Three endpoints were used to determine regional cerebral activation: rCBF during mDSST and cDSST performances, and rCBF for working memory. For the cDSST and mDSST endpoints, rCBF was calculated by subtracting the mean of three rCBF values for euglycaemia from the mean of three rCBF values for hypoglycaemia. To isolate changes as a result of working memory, rCBF values during the mDSST test were corrected for the rCBF values during cDSST, by subtracting the mean of three cDSST rCBF values from the mean of three mDSST rCBF values; this correction was conducted for measurements taken during both glycaemic clamps with the totals for euglycaemia subtracted from those for hypoglycaemia ([mean (3 × CBF during mDSST) − mean (3 × CBF during cDSST)] hypoglycaemia − [mean (3 × CBF during mDSST) − mean (3 × CBF during cDSST)] euglycaemia) to isolate changes in working memory during hypoglycaemia.
Endpoints and statistical analyses
The primary objective of the study was to compare cognitive performance during hypoglycaemia with that during euglycaemia.

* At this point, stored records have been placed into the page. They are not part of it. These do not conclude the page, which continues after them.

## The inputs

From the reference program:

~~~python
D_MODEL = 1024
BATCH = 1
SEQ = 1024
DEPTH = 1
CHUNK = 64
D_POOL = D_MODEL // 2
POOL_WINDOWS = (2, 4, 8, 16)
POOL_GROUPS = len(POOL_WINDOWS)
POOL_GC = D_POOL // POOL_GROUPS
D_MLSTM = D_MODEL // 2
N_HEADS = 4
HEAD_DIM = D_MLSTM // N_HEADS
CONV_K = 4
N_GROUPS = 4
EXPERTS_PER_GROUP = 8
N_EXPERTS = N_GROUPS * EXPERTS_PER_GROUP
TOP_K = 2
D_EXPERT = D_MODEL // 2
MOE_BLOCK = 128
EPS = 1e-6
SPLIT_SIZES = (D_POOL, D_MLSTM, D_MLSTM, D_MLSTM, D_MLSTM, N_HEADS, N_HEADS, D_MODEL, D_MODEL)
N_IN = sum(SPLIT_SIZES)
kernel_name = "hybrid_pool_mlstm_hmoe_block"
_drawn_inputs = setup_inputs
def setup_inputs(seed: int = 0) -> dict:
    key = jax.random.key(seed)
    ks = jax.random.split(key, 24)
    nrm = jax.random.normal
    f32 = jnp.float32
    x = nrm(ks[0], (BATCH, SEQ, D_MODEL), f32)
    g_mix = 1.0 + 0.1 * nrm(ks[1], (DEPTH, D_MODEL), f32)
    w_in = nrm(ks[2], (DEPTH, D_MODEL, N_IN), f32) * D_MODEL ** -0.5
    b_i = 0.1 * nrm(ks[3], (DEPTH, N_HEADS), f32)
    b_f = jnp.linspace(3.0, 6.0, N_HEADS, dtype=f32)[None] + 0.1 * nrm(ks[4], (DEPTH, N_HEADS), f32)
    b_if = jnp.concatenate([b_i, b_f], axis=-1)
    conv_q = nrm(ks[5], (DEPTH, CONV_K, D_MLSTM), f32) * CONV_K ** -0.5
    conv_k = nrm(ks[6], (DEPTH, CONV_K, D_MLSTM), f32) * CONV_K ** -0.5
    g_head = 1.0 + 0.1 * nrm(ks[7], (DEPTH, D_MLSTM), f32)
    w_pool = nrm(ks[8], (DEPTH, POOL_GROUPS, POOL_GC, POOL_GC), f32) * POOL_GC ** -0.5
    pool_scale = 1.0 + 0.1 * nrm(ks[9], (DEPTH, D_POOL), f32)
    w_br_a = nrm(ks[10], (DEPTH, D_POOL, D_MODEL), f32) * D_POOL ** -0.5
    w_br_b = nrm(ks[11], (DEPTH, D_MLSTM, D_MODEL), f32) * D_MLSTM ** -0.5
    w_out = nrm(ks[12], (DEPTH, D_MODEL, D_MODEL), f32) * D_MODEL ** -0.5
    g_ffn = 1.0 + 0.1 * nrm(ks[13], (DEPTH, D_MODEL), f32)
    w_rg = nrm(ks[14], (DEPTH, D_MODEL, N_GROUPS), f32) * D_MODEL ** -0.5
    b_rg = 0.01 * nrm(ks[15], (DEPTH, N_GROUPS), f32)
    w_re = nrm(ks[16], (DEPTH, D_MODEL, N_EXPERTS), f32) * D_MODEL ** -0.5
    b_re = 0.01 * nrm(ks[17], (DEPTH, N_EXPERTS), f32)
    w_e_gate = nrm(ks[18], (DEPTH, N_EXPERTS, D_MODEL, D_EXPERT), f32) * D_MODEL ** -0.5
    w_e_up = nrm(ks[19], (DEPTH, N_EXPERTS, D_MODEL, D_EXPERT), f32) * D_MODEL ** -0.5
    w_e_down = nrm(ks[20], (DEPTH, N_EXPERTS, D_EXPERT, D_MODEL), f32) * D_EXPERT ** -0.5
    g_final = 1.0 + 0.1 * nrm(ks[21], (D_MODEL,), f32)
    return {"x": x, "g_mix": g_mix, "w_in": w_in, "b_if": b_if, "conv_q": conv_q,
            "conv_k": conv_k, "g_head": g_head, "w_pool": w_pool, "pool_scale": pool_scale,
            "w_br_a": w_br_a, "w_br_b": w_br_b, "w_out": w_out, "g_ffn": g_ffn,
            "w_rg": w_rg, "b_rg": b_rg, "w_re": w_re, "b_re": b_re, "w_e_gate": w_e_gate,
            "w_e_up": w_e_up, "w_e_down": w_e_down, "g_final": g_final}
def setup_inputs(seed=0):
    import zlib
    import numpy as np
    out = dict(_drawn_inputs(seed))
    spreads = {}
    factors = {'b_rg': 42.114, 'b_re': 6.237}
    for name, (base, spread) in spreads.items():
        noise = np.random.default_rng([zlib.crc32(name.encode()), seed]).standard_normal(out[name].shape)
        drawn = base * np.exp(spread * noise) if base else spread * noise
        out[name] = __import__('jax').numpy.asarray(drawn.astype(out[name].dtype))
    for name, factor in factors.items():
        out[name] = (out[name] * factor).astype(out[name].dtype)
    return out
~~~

The primary endpoint was the number of correct mDSST scores. For each glycaemic condition, mean mDSST scores, reaction time and PASAT scores were compared using a linear mixed-effect model with glycaemic condition and period as fixed factors and participant as a random factor; mean differences between hypoglycaemia and euglycaemia were estimated from the model and corresponding 95% CI and p values were calculated. The rCBF and predefined ROI (during both cDSST and mDSST), as well as the difference in rCBF between the two tasks, were compared during glycaemic conditions using an analysis of variance with glycaemic condition, period and participant as fixed factors. Because of the hypothesis-driven nature of this trial, no correction for multiplicity was performed with regard to different ROI analyses.

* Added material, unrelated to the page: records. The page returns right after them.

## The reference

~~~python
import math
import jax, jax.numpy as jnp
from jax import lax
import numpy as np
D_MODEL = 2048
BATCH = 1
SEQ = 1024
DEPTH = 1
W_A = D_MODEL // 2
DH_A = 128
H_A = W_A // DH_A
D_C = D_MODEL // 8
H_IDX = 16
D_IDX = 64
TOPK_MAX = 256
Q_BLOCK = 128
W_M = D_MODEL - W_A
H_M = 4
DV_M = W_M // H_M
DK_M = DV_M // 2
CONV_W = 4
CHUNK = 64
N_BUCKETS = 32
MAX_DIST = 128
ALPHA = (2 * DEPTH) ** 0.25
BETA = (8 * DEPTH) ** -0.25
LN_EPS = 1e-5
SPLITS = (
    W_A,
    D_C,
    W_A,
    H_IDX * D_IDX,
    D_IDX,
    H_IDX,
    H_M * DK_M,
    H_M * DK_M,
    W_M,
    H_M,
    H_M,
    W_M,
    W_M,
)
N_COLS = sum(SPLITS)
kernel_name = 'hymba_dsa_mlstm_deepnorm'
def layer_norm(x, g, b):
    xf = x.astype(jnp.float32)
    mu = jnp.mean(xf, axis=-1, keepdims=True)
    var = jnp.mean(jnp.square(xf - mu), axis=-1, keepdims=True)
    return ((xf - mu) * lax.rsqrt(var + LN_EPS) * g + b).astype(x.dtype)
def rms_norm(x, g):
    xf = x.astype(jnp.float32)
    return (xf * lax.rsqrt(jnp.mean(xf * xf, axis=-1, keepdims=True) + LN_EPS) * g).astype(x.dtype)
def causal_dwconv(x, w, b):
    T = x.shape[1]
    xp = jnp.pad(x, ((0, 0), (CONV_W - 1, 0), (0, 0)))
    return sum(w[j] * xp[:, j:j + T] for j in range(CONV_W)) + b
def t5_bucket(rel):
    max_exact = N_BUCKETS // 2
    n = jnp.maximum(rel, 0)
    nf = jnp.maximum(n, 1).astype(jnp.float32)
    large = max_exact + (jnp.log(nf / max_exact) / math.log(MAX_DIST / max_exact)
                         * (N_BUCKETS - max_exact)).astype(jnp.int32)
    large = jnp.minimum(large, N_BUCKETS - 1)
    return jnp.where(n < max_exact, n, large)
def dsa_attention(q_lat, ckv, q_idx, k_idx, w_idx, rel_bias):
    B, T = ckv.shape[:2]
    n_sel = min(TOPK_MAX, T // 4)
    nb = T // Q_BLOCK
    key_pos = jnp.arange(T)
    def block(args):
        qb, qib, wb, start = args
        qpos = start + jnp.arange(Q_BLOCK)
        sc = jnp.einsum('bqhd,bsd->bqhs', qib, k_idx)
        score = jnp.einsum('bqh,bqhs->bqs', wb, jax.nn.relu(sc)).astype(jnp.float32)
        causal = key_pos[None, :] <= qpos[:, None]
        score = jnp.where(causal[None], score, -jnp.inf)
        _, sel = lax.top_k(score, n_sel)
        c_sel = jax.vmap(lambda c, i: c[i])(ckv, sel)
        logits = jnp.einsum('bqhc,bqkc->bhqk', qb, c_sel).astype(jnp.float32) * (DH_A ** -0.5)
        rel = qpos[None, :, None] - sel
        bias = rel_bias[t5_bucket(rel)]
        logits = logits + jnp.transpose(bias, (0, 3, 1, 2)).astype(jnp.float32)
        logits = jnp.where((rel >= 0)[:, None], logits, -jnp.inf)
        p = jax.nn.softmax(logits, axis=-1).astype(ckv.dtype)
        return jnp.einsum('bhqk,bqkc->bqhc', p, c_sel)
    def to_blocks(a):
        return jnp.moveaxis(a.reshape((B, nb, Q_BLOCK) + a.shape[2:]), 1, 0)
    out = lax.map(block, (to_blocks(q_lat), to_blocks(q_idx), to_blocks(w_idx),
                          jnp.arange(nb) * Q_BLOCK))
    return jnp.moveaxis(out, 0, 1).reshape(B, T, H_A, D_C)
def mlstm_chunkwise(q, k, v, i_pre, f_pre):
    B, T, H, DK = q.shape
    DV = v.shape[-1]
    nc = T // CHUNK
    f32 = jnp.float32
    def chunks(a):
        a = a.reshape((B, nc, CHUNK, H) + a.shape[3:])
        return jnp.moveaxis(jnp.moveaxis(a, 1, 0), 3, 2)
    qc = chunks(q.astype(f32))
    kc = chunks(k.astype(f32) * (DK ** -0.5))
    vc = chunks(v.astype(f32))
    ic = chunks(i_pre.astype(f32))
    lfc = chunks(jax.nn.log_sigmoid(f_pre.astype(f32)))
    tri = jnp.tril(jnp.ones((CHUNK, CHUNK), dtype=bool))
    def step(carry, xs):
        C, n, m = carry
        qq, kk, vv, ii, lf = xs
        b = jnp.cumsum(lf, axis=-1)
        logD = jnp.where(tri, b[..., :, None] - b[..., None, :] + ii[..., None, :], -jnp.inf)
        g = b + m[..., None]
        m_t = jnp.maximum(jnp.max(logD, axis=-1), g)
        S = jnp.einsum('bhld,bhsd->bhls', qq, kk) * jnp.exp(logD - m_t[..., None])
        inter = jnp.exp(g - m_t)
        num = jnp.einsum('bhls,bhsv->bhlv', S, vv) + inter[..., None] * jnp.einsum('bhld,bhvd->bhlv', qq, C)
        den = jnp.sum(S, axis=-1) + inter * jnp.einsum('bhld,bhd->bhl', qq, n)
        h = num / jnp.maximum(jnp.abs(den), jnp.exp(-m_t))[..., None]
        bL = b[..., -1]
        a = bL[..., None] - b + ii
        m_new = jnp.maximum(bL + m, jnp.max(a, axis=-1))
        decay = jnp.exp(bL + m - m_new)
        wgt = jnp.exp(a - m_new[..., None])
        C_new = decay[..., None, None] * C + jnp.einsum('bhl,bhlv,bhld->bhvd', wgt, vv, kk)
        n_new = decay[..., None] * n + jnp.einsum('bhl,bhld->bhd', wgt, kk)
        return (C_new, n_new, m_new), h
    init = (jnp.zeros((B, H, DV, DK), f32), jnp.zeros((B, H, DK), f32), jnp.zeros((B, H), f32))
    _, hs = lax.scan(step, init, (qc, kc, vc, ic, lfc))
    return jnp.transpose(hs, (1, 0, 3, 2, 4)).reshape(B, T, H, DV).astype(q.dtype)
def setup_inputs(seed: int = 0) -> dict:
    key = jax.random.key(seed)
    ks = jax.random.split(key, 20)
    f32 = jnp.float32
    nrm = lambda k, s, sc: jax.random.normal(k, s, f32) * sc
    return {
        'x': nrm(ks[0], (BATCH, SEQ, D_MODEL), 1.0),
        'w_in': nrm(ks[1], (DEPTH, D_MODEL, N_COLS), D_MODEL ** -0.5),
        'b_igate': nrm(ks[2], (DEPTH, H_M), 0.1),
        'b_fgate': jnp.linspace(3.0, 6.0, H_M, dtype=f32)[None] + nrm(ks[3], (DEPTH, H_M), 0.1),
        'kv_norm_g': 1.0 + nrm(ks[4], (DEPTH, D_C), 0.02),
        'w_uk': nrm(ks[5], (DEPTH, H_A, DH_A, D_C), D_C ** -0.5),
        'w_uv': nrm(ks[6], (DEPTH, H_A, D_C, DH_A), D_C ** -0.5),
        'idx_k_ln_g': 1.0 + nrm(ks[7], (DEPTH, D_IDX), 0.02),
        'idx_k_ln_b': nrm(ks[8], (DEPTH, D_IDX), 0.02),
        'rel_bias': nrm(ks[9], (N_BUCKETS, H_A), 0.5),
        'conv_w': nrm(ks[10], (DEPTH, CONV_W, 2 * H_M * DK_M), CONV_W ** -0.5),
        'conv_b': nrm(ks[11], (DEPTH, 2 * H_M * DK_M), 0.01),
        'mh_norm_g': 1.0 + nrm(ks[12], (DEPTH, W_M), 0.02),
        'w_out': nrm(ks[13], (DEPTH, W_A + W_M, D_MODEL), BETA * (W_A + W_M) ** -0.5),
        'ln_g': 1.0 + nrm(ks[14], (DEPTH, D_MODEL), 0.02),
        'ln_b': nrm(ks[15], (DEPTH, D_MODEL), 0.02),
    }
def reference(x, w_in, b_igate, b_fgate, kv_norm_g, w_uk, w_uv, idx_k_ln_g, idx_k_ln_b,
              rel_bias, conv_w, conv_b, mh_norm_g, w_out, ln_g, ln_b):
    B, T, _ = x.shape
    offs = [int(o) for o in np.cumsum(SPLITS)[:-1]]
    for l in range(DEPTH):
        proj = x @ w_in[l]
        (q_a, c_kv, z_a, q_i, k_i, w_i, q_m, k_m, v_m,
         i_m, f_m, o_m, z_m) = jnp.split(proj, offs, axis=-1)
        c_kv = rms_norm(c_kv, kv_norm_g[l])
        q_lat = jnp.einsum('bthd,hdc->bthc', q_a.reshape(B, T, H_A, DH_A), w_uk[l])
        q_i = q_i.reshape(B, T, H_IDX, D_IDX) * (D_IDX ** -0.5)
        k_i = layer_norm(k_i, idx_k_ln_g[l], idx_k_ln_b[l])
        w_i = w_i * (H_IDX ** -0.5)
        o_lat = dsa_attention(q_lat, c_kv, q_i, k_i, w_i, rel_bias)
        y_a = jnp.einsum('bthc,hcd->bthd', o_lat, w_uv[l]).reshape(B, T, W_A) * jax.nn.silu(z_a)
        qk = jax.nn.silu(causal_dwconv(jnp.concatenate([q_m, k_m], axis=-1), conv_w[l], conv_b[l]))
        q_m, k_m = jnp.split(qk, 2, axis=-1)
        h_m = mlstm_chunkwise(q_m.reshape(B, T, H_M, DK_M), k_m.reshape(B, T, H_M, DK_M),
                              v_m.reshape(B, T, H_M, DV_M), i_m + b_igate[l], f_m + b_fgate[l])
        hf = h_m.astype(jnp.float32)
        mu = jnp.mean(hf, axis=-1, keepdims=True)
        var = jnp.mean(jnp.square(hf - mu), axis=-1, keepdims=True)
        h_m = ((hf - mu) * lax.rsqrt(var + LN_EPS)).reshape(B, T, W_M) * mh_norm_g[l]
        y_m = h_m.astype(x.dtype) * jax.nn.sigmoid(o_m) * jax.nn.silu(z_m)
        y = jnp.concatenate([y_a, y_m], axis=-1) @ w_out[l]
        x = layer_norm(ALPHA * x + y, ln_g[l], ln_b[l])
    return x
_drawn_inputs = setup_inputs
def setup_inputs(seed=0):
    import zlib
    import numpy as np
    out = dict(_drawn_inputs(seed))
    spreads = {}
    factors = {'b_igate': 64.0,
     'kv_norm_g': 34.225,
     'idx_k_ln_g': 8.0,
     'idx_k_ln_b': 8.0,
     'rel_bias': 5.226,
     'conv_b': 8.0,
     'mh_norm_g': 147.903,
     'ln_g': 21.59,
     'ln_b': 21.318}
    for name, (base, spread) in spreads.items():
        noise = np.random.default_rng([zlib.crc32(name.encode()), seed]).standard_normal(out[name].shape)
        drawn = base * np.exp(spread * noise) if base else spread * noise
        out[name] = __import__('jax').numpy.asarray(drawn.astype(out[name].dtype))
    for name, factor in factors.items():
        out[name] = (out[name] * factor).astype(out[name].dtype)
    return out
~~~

The SD for DSST score between euglycaemia and hypoglycaemia (PG 2.5 mmol/l) was determined in a previous trial (NCT01002768) to be approximately nine. Assuming a similar variability in this trial, using a 5% significance level and two-sided paired t test, a sample size of 25 participants completing both periods was calculated to have 90% power to detect a true difference in DSST score between hypoglycaemia and euglycaemia of approximately six. A total of 28 participants were randomised to ensure at least 25 participants completing both experimental visits.